CVE-2017-15718

Vulnerability

The YARN NodeManager component in Apache Hadoop versions 2.7.3 and 2.7.4 contains a vulnerability where the password used for the credential store provider (used by the NodeManager itself) is leaked to running YARN Applications. The password is exposed via environment variables or other means that allow applications to retrieve the credential store password rather than only the expected delegated tokens. This affects the core security mechanism intended to protect credential stores.

Exploitation

An attacker who can submit a YARN application or container to a cluster running the affected Hadoop versions (2.7.3 or 2.7.4) can retrieve the NodeManager's credential store password. No special network position beyond normal application submission is required, as the password is inadvertently made accessible within the application's context. The attacker does not need prior authentication to the credential store; the vulnerability itself leaks the password to the running application.

Impact

Successful exploitation results in disclosure of the credential store provider's password. With this password, an attacker could potentially decrypt or access secrets stored in the credential store (e.g., other service passwords, keys) that the NodeManager uses.

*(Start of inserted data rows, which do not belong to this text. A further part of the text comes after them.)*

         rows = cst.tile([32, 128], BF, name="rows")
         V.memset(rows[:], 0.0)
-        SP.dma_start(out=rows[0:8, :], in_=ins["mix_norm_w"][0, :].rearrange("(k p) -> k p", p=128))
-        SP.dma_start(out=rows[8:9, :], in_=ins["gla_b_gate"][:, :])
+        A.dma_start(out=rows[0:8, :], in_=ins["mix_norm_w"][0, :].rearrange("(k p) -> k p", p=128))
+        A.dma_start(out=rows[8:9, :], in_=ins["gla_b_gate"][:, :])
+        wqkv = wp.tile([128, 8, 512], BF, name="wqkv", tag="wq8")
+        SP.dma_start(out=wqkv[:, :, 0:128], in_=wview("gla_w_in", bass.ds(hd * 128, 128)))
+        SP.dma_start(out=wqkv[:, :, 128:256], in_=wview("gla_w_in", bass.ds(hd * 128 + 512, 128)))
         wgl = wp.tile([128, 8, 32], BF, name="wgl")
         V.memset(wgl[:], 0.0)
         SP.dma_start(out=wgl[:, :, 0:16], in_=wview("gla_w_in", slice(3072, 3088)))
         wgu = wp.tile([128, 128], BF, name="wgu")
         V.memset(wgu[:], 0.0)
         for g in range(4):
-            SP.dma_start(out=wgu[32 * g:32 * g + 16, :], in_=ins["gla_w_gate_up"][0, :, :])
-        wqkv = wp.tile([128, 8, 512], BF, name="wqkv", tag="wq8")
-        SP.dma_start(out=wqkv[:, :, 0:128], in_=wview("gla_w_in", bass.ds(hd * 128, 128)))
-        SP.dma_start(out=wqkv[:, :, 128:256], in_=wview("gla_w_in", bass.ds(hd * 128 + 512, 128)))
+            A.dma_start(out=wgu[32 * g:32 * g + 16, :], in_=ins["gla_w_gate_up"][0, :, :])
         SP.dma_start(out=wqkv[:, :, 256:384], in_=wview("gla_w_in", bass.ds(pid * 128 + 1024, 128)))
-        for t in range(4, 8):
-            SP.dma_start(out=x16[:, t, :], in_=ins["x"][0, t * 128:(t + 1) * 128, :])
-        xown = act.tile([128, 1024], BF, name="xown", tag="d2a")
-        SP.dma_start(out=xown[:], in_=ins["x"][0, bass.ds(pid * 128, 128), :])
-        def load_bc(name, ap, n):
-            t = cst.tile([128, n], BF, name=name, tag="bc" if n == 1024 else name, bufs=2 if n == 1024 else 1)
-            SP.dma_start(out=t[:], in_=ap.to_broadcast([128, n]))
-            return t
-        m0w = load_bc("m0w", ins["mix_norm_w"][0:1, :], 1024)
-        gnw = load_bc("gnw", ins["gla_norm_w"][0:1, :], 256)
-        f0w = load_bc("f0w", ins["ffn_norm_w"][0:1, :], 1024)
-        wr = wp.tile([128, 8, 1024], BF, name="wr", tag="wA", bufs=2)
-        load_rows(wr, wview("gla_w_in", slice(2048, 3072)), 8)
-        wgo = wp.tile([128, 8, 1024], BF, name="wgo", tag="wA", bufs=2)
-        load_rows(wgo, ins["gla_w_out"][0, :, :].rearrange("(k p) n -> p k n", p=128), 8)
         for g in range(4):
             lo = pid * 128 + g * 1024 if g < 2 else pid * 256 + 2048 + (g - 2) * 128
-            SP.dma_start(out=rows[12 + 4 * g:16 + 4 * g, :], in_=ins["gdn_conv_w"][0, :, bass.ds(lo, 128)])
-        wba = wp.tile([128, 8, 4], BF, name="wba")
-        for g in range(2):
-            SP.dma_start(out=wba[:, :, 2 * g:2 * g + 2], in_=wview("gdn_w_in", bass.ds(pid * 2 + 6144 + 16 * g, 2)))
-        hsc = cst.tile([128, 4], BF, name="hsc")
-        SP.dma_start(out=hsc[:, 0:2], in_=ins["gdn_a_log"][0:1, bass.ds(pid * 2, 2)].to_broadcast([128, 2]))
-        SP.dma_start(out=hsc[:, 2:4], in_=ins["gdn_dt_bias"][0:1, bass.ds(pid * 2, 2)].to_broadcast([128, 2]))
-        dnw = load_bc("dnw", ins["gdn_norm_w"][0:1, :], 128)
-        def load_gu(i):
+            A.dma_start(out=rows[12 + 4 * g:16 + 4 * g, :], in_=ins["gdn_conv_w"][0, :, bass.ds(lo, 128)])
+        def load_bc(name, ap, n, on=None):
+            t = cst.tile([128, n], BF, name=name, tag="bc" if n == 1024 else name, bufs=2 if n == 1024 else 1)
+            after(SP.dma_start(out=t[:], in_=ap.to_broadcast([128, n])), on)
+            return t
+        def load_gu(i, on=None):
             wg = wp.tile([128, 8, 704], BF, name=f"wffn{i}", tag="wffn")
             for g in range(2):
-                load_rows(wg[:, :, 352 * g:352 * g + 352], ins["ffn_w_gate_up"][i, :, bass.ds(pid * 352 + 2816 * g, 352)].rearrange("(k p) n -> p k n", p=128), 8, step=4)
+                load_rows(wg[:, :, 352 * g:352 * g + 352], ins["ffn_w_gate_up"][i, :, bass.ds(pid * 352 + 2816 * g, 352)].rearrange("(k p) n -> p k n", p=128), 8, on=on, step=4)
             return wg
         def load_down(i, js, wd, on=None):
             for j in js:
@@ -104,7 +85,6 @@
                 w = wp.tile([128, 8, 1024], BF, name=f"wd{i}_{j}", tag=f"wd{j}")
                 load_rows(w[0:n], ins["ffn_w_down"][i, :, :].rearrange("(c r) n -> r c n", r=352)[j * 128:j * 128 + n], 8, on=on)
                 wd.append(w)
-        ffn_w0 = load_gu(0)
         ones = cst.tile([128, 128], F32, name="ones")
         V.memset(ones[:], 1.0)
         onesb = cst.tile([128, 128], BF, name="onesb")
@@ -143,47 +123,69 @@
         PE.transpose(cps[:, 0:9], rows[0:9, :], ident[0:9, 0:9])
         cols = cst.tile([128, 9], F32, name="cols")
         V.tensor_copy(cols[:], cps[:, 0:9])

This elevates the risk from information disclosure to broader compromise of Hadoop cluster secrets, depending on the credential store contents.

Mitigation

Apache has released fixes for Hadoop 2.7.3 and 2.7.4. Users should upgrade to Hadoop 2.7.5 or later [1][2]. The vendor advisory provides details on the patched version [1]. No workaround is documented; the only mitigation is applying the update. This vulnerability is not listed on the CISA Known Exploited Vulnerabilities (KEV) catalog as of last review.